— Task description —
Below are the records; give again exactly the line with "2. Space in", the line with "4. Next, DVE", and each line that lies between them, and nothing besides.

— Dataset excerpts —
..............................

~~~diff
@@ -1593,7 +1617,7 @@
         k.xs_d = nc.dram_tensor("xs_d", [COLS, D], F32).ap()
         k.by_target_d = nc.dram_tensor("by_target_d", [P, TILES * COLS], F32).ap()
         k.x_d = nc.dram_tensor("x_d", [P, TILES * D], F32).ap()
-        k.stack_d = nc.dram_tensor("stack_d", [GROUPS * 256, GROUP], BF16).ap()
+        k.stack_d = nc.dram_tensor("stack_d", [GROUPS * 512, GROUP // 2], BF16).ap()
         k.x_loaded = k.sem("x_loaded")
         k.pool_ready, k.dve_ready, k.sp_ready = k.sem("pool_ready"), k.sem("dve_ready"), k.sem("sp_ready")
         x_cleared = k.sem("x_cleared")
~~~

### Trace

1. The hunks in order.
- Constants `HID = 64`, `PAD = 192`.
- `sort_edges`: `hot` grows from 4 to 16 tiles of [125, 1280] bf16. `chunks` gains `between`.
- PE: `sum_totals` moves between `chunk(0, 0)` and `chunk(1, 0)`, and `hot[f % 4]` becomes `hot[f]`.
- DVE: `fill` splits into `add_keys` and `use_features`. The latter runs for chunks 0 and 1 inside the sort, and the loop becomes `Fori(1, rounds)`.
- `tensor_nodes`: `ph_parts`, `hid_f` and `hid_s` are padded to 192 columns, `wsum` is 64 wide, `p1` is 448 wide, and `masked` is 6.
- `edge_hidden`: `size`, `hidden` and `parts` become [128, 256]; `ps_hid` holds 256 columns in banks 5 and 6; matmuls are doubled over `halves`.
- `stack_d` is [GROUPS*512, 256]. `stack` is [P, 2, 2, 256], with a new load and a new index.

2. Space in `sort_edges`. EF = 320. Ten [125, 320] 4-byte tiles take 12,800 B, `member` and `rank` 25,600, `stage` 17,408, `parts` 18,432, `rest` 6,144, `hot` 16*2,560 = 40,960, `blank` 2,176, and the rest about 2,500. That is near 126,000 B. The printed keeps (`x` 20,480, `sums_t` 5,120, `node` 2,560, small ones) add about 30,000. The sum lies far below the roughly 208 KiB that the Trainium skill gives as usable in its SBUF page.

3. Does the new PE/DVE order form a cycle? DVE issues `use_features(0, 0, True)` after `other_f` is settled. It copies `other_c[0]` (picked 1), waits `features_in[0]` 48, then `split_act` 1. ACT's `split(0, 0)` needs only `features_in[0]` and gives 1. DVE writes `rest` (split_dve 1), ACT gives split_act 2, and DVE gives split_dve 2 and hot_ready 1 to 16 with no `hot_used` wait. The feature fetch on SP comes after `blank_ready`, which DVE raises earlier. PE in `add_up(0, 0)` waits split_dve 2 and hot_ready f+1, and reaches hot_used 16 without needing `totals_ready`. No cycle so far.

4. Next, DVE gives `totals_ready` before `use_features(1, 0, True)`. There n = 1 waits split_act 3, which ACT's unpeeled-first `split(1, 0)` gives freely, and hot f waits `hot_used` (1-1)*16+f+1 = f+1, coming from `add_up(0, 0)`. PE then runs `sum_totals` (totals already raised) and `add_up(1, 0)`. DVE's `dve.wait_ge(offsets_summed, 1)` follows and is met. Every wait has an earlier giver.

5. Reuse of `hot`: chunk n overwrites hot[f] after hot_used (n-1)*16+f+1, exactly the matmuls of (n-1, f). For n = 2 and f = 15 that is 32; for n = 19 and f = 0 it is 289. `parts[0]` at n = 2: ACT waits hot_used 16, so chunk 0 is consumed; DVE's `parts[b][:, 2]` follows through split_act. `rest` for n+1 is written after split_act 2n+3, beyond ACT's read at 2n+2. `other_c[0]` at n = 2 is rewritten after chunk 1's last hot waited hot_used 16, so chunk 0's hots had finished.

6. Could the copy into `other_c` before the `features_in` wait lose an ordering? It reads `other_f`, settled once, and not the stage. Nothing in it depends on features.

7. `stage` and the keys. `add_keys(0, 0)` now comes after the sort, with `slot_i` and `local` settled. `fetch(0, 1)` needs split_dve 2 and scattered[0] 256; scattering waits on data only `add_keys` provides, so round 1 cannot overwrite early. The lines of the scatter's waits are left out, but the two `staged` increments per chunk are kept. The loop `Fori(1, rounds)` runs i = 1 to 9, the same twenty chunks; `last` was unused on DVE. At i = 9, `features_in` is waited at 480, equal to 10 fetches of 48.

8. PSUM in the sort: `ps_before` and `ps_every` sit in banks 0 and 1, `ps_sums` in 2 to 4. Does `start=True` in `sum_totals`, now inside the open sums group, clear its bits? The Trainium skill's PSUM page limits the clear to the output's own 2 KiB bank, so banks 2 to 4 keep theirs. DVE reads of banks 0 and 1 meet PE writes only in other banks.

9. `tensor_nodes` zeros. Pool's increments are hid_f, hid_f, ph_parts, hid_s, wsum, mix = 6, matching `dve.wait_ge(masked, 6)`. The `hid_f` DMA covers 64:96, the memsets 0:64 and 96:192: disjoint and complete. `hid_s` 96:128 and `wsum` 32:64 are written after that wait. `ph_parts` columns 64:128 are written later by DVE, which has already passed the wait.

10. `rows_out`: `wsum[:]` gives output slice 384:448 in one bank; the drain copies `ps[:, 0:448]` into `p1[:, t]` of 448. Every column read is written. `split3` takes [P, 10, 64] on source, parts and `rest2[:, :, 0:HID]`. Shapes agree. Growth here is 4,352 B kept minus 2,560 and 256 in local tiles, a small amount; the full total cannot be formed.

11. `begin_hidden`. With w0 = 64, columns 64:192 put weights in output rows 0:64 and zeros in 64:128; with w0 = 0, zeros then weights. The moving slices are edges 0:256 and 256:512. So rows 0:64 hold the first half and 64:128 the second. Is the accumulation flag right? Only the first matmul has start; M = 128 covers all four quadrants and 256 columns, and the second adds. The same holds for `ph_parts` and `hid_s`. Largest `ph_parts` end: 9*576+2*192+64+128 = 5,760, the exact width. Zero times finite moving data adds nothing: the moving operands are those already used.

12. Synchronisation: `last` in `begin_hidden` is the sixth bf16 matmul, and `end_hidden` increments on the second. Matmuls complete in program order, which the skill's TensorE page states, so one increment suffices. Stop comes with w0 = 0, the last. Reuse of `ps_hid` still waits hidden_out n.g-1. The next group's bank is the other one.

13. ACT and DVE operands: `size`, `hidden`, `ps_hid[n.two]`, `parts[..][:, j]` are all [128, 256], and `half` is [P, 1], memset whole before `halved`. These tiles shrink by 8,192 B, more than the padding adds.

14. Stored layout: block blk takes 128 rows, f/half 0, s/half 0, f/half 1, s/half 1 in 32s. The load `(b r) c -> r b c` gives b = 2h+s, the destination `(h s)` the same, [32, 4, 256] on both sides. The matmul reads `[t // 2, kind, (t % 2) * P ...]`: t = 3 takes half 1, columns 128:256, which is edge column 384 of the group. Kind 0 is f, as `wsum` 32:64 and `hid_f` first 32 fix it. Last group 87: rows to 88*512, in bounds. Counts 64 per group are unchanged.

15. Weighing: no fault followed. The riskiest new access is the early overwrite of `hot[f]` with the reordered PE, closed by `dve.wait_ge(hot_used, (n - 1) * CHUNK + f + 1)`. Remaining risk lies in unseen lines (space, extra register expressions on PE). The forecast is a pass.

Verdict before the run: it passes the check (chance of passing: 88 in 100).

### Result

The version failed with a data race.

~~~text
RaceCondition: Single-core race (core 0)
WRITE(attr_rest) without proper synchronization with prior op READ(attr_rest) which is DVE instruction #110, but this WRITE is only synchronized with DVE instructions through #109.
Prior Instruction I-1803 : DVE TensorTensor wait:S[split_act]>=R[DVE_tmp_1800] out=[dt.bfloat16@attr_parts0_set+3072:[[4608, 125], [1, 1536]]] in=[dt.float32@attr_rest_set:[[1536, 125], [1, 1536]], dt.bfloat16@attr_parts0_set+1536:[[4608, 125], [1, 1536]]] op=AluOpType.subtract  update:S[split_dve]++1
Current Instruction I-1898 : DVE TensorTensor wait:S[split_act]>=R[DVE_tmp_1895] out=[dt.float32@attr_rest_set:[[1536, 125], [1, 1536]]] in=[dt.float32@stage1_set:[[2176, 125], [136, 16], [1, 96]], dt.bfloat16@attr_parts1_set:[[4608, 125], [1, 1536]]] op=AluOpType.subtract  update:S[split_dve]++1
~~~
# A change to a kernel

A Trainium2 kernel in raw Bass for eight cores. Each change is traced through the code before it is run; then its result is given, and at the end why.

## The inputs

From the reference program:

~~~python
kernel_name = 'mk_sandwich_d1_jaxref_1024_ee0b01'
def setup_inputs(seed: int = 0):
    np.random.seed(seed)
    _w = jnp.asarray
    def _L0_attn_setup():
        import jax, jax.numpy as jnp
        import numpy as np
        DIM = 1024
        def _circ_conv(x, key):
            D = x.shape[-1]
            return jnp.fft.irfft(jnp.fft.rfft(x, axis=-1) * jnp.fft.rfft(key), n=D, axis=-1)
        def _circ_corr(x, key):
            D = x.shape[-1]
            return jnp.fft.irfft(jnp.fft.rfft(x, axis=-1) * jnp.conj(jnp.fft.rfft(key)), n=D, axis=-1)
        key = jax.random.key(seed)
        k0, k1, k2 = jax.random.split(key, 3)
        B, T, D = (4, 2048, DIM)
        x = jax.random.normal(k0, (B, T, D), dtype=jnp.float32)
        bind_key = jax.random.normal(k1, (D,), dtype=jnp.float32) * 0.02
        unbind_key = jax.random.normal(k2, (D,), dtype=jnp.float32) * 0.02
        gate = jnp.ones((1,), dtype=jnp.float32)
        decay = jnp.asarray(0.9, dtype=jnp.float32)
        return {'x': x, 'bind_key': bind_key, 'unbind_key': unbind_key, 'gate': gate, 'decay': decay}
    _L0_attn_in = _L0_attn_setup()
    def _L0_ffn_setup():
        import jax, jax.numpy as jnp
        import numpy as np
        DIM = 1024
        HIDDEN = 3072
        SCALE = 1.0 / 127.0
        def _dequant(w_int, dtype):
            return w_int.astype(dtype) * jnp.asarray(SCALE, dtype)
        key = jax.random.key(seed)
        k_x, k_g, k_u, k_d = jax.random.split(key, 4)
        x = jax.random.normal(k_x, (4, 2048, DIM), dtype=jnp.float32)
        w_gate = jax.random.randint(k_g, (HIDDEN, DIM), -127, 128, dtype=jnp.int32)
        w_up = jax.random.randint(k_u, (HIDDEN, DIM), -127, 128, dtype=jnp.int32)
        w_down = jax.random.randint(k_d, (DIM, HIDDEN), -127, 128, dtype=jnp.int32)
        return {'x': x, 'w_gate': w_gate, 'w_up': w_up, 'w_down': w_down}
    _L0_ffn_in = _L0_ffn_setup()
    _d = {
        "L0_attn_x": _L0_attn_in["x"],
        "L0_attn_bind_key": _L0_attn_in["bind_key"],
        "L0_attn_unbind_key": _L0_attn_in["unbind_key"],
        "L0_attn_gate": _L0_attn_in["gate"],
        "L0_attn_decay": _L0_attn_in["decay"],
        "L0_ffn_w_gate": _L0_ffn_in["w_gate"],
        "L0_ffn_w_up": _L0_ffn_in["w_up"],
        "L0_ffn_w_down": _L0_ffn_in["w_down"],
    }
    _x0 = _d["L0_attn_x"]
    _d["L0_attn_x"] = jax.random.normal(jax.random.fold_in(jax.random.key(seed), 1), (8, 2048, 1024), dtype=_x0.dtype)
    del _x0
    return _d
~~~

..............................

— Task response —
2. Space in `sort_edges`. EF = 320. Ten [125, 320] 4-byte tiles take 12,800 B, `member` and `rank` 25,600, `stage` 17,408, `parts` 18,432, `rest` 6,144, `hot` 16*2,560 = 40,960, `blank` 2,176, and the rest about 2,500. That is near 126,000 B. The printed keeps (`x` 20,480, `sums_t` 5,120, `node` 2,560, small ones) add about 30,000. The sum lies far below the roughly 208 KiB that the Trainium skill gives as usable in its SBUF page.

3. Does the new PE/DVE order form a cycle? DVE issues `use_features(0, 0, True)` after `other_f` is settled. It copies `other_c[0]` (picked 1), waits `features_in[0]` 48, then `split_act` 1. ACT's `split(0, 0)` needs only `features_in[0]` and gives 1. DVE writes `rest` (split_dve 1), ACT gives split_act 2, and DVE gives split_dve 2 and hot_ready 1 to 16 with no `hot_used` wait. The feature fetch on SP comes after `blank_ready`, which DVE raises earlier. PE in `add_up(0, 0)` waits split_dve 2 and hot_ready f+1, and reaches hot_used 16 without needing `totals_ready`. No cycle so far.

4. Next, DVE gives `totals_ready` before `use_features(1, 0, True)`. There n = 1 waits split_act 3, which ACT's unpeeled-first `split(1, 0)` gives freely, and hot f waits `hot_used` (1-1)*16+f+1 = f+1, coming from `add_up(0, 0)`. PE then runs `sum_totals` (totals already raised) and `add_up(1, 0)`. DVE's `dve.wait_ge(offsets_summed, 1)` follows and is met. Every wait has an earlier giver.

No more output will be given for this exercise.